Prompt: Your answer should be every line below that includes the word "edges".

*** Opening of Information supplied ***

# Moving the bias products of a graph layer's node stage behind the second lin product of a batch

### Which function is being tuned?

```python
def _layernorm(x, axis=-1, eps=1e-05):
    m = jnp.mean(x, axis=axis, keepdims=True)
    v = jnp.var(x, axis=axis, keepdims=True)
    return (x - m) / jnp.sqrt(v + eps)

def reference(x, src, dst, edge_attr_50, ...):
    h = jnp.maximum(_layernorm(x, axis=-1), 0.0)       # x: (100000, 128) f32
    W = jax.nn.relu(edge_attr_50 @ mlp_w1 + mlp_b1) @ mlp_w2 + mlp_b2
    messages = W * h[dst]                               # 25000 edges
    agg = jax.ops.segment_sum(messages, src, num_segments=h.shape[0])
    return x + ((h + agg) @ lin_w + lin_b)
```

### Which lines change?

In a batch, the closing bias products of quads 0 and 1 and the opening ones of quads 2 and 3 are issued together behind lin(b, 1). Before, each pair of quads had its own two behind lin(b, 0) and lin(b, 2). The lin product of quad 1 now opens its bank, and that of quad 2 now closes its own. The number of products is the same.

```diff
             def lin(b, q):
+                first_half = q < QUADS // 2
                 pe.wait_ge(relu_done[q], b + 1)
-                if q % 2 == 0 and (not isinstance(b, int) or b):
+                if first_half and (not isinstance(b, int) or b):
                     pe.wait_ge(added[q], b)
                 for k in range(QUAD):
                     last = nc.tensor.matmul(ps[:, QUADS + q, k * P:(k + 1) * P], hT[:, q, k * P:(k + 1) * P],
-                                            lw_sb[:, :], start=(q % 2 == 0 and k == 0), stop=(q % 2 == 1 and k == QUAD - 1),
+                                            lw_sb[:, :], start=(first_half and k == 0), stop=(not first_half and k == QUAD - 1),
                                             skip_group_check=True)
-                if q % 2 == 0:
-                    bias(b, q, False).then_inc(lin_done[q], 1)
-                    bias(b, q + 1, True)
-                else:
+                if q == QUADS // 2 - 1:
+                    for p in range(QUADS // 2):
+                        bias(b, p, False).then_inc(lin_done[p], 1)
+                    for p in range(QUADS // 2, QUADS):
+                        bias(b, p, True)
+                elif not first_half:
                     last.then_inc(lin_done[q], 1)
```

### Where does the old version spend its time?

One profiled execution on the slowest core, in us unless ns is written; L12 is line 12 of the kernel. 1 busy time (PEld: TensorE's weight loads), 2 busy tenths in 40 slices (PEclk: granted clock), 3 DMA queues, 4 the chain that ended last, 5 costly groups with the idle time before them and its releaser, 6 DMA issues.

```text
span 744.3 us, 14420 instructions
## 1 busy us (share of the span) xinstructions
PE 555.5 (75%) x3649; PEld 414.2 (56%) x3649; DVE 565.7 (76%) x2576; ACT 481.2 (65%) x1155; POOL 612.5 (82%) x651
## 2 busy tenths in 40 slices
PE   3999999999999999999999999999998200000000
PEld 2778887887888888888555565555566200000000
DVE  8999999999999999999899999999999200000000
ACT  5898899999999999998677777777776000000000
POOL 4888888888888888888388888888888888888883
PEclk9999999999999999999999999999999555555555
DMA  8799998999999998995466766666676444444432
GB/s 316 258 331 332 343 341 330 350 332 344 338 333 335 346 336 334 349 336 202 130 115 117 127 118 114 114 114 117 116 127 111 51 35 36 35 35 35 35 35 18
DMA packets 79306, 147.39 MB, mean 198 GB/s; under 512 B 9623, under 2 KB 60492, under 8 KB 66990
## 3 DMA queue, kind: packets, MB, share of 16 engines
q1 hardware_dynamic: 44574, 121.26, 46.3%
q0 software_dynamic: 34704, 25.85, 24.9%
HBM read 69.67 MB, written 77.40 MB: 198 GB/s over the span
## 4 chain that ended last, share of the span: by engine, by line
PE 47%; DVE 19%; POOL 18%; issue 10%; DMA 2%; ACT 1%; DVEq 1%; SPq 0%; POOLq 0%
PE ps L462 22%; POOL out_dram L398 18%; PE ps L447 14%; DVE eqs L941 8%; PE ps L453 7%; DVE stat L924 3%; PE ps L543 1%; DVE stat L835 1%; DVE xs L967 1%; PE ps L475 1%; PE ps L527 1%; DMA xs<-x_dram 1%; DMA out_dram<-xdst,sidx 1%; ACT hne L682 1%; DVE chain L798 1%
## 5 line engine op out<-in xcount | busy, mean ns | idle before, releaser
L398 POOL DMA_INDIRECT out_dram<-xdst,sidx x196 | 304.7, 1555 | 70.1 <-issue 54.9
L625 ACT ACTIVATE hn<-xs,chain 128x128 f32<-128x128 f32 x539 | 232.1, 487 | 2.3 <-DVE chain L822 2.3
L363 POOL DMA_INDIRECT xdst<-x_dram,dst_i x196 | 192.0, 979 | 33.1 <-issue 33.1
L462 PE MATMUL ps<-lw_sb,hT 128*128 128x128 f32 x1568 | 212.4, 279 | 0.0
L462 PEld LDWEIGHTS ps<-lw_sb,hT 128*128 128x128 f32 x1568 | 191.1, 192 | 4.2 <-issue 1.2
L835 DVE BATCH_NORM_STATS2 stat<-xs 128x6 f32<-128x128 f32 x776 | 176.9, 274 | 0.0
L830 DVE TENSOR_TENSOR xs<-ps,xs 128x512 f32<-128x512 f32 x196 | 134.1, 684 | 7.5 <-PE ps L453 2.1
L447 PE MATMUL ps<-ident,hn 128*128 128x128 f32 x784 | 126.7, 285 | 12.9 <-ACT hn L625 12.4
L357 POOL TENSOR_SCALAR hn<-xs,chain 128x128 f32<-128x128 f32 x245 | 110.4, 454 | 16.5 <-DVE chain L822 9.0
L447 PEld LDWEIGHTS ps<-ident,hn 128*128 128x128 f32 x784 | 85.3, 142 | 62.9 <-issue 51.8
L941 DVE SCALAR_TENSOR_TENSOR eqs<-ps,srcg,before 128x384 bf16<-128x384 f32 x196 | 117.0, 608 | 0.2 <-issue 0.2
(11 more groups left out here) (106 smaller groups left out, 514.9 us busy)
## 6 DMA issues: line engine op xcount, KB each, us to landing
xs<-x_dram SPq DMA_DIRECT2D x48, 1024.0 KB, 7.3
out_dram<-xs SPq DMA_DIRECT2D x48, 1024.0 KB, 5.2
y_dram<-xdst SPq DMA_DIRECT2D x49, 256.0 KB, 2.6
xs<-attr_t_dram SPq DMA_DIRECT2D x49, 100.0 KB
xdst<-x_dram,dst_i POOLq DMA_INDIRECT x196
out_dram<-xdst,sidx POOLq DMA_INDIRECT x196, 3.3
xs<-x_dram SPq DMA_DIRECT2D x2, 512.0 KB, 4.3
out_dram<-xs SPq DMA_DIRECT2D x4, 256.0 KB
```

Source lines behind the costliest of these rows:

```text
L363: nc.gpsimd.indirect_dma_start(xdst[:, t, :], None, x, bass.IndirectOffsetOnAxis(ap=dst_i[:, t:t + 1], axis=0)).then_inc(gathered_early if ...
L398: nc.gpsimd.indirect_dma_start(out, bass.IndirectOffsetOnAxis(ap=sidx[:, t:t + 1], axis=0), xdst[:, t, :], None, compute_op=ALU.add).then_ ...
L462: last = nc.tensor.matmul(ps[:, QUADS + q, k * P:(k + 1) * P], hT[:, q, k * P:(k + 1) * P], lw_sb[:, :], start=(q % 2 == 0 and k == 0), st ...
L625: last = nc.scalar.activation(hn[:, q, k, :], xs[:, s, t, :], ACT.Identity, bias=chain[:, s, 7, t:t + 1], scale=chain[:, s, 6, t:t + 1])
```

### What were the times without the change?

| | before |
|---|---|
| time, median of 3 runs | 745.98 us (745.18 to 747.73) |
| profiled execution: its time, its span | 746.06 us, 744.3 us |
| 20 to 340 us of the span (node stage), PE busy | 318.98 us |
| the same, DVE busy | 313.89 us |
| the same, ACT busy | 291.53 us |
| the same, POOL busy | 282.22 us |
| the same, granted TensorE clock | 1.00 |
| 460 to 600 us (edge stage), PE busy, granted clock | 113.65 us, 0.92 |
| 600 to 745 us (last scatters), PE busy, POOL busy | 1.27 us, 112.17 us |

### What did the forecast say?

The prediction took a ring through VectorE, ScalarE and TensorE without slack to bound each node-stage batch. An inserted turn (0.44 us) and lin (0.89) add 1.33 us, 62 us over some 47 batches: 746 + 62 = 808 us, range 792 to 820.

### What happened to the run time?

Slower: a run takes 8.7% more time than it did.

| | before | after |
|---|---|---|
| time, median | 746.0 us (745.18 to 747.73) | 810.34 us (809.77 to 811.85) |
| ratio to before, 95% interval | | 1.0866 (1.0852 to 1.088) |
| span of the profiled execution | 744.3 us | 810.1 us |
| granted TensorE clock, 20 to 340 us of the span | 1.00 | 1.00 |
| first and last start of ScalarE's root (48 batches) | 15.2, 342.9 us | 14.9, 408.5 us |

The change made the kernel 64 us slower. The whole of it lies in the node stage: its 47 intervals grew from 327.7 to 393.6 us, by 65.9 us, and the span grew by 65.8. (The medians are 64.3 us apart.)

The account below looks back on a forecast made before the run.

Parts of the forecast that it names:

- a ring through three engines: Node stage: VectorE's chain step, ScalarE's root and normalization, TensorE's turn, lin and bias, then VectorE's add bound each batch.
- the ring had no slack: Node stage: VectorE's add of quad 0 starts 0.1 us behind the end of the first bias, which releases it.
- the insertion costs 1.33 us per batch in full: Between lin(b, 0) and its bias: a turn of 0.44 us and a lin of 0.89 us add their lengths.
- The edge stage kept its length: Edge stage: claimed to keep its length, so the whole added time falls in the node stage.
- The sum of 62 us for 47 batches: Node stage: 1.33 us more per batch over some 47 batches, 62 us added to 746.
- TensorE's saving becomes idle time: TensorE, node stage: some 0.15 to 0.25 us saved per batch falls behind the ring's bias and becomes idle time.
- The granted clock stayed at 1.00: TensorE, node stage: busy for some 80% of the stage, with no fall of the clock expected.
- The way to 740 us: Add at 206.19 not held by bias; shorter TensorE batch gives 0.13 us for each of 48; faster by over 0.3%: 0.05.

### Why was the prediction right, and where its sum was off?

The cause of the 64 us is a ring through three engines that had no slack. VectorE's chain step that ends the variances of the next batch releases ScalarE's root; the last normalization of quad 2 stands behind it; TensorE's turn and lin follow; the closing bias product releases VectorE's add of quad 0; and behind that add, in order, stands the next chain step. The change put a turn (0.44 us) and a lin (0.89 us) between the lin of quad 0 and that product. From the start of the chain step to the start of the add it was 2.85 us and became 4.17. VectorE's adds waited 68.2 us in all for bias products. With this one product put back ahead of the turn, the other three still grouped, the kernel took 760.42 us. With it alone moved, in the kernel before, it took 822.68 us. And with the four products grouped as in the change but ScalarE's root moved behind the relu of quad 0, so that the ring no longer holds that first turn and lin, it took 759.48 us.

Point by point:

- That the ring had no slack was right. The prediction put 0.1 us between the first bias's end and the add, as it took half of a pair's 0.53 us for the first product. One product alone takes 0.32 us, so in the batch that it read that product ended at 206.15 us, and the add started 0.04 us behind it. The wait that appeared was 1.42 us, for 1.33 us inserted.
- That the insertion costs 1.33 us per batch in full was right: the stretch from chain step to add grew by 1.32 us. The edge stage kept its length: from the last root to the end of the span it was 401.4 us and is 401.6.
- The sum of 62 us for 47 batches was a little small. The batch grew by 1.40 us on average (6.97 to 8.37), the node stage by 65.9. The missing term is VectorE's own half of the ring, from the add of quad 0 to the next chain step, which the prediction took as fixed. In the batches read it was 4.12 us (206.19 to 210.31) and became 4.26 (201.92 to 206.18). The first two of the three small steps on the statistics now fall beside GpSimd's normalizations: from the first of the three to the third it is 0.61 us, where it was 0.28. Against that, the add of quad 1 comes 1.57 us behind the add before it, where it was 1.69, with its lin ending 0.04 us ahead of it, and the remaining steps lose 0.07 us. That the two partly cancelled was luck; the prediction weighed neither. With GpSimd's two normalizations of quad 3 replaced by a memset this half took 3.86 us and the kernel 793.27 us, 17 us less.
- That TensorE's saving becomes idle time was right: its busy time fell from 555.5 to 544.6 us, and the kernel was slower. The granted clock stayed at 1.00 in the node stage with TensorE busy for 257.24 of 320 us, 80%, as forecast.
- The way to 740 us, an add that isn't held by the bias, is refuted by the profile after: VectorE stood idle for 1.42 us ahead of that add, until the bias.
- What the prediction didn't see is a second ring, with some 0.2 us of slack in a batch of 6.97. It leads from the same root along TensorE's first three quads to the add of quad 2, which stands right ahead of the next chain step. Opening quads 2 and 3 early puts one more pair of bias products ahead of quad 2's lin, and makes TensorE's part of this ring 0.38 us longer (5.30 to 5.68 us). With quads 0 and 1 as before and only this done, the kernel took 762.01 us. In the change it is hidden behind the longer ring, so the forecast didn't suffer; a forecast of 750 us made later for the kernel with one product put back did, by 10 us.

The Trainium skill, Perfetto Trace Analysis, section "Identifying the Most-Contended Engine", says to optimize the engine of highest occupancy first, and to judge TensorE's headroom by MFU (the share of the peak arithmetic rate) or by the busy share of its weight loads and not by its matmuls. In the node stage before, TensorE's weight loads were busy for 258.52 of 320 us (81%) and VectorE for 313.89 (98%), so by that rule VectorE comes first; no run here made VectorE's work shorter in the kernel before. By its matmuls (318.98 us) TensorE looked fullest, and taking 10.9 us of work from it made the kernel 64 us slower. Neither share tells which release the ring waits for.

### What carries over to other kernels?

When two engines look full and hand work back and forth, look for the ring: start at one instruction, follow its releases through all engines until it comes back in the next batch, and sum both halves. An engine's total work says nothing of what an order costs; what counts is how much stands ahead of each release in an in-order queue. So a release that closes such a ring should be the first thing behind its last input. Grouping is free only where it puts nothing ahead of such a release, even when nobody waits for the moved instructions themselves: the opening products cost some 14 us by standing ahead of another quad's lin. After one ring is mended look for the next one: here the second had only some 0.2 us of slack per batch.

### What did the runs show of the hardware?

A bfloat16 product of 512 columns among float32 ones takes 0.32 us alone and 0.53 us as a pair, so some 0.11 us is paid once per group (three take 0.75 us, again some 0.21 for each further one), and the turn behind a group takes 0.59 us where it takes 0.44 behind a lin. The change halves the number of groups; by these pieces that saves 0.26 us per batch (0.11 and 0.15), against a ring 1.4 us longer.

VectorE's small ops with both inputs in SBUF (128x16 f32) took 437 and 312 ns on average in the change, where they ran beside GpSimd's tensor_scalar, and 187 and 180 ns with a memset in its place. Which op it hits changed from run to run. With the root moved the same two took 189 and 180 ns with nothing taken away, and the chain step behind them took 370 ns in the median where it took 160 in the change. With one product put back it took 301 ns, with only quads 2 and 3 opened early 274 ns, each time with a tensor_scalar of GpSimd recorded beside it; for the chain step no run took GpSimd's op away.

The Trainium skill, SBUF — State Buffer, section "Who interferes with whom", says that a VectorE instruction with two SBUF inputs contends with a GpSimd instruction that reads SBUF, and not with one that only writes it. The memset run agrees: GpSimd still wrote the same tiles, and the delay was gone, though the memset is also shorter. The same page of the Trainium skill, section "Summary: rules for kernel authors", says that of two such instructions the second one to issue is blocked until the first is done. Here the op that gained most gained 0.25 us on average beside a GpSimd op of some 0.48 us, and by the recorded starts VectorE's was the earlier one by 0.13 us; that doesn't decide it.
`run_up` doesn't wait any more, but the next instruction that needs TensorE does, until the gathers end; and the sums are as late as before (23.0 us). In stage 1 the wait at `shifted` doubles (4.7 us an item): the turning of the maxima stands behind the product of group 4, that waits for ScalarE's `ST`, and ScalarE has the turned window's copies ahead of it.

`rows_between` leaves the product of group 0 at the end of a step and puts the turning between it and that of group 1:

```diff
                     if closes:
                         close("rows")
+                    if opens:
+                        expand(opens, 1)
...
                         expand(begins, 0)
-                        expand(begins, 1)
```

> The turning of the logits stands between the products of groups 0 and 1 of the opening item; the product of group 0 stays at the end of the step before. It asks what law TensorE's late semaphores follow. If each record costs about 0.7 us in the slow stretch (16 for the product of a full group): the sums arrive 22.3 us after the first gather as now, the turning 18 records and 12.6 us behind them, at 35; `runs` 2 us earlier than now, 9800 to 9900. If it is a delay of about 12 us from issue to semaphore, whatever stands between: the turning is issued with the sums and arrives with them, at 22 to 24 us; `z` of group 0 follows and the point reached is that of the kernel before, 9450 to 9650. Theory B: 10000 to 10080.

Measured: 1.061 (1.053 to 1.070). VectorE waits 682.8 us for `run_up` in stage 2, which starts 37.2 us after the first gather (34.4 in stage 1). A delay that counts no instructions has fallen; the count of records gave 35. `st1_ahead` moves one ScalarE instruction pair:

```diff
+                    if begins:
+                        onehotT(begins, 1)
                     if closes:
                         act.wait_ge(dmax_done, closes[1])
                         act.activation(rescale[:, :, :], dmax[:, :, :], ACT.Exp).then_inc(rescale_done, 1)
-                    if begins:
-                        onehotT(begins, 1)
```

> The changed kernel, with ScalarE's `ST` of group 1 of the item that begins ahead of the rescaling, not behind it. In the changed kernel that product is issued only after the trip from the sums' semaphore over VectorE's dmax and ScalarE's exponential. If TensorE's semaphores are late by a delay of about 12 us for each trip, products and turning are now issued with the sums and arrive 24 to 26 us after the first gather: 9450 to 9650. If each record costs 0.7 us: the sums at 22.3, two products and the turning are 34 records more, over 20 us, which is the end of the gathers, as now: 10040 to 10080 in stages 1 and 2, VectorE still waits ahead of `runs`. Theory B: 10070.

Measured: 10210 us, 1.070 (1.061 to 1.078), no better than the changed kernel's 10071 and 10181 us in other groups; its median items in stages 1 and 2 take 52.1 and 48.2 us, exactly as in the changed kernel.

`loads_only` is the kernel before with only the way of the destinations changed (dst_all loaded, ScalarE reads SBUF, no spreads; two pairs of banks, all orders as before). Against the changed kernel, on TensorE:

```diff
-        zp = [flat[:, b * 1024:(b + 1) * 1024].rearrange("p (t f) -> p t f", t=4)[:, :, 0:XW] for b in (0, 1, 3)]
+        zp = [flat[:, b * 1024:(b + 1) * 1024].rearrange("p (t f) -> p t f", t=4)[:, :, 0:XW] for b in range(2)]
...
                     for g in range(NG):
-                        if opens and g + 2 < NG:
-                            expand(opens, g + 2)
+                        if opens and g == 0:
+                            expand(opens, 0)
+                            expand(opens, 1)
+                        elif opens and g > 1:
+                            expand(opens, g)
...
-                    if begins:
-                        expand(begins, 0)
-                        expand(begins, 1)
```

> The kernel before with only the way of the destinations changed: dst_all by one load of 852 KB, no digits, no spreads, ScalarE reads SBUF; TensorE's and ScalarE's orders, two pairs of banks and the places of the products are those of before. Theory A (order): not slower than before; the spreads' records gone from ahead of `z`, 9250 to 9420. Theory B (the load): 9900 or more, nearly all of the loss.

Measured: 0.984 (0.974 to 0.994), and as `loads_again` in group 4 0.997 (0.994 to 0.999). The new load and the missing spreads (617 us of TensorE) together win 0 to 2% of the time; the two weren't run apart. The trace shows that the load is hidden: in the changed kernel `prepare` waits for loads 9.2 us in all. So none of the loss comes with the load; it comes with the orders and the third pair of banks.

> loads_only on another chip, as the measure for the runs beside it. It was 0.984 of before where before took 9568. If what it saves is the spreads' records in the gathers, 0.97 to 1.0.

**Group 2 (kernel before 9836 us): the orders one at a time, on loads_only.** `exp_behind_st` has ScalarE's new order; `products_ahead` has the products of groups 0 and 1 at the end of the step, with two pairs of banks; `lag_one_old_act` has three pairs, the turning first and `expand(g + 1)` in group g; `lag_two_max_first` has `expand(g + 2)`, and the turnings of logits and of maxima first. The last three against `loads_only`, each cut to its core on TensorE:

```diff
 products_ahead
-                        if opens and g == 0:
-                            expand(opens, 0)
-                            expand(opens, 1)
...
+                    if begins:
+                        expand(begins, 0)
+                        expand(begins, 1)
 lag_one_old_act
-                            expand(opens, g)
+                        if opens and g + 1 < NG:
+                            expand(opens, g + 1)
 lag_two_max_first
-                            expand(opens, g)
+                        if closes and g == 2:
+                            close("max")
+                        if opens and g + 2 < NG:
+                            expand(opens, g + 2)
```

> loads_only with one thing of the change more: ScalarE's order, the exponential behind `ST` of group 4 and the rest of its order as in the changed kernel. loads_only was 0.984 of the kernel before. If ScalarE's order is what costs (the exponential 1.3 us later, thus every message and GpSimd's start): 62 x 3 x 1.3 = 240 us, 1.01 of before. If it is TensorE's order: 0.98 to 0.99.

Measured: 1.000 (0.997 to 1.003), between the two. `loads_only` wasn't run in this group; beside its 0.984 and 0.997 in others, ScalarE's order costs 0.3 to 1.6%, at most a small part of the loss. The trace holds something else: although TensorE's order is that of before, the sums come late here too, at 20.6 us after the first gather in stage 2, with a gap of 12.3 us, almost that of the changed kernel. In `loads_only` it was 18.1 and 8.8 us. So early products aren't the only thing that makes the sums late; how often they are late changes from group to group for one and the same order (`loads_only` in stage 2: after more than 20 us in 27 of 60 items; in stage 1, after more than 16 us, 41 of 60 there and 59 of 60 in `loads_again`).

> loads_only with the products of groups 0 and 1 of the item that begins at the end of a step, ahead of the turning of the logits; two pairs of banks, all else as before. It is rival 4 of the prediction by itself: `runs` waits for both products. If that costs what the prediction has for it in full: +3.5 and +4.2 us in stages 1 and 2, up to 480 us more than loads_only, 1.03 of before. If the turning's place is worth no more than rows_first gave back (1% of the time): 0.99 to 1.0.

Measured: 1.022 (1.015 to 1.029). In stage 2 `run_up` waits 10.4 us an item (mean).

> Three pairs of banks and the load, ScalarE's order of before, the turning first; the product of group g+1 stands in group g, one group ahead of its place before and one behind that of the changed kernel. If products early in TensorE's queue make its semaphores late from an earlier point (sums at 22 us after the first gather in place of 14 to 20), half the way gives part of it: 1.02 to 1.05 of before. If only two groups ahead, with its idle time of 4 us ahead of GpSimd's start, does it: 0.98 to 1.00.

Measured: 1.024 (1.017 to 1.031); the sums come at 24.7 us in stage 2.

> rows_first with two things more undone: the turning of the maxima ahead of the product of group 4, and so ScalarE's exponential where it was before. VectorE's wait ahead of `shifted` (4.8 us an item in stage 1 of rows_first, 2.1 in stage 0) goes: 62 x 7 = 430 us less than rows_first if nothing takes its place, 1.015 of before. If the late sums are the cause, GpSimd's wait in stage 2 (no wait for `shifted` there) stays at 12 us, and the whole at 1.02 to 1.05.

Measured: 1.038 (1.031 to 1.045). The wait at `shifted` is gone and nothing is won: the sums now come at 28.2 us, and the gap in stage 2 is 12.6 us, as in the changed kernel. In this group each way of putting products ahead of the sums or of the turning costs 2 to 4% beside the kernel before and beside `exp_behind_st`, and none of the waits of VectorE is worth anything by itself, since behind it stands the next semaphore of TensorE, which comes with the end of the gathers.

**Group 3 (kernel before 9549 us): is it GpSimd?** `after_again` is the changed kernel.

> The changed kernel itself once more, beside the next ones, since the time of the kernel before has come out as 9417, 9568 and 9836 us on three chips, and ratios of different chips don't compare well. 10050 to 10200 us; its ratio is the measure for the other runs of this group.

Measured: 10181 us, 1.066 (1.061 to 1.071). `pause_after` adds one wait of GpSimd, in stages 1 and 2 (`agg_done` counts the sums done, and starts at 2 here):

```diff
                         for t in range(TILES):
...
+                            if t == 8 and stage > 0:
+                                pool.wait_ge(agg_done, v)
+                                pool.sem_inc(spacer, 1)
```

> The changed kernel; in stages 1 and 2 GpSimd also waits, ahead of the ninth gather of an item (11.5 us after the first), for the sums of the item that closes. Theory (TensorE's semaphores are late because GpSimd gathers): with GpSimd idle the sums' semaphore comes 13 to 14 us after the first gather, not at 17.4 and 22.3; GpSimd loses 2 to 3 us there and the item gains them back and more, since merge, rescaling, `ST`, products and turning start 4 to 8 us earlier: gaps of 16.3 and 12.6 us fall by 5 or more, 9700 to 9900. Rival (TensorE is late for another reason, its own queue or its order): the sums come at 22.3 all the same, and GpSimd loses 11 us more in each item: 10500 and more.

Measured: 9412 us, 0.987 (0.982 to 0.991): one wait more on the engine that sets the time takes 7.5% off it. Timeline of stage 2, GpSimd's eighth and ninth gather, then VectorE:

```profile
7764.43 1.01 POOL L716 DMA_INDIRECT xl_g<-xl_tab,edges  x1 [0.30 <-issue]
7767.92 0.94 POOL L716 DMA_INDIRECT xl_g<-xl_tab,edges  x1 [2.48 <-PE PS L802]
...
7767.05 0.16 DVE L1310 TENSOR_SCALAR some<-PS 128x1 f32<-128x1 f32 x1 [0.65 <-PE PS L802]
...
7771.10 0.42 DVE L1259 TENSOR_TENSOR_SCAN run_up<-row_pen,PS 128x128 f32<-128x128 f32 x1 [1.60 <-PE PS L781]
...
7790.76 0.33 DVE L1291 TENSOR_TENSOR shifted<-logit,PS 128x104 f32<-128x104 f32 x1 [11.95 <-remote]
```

*** Close of Information supplied ***

Output:
    messages = W * h[dst]                               # 25000 edges
7764.43 1.01 POOL L716 DMA_INDIRECT xl_g<-xl_tab,edges  x1 [0.30 <-issue]
7767.92 0.94 POOL L716 DMA_INDIRECT xl_g<-xl_tab,edges  x1 [2.48 <-PE PS L802]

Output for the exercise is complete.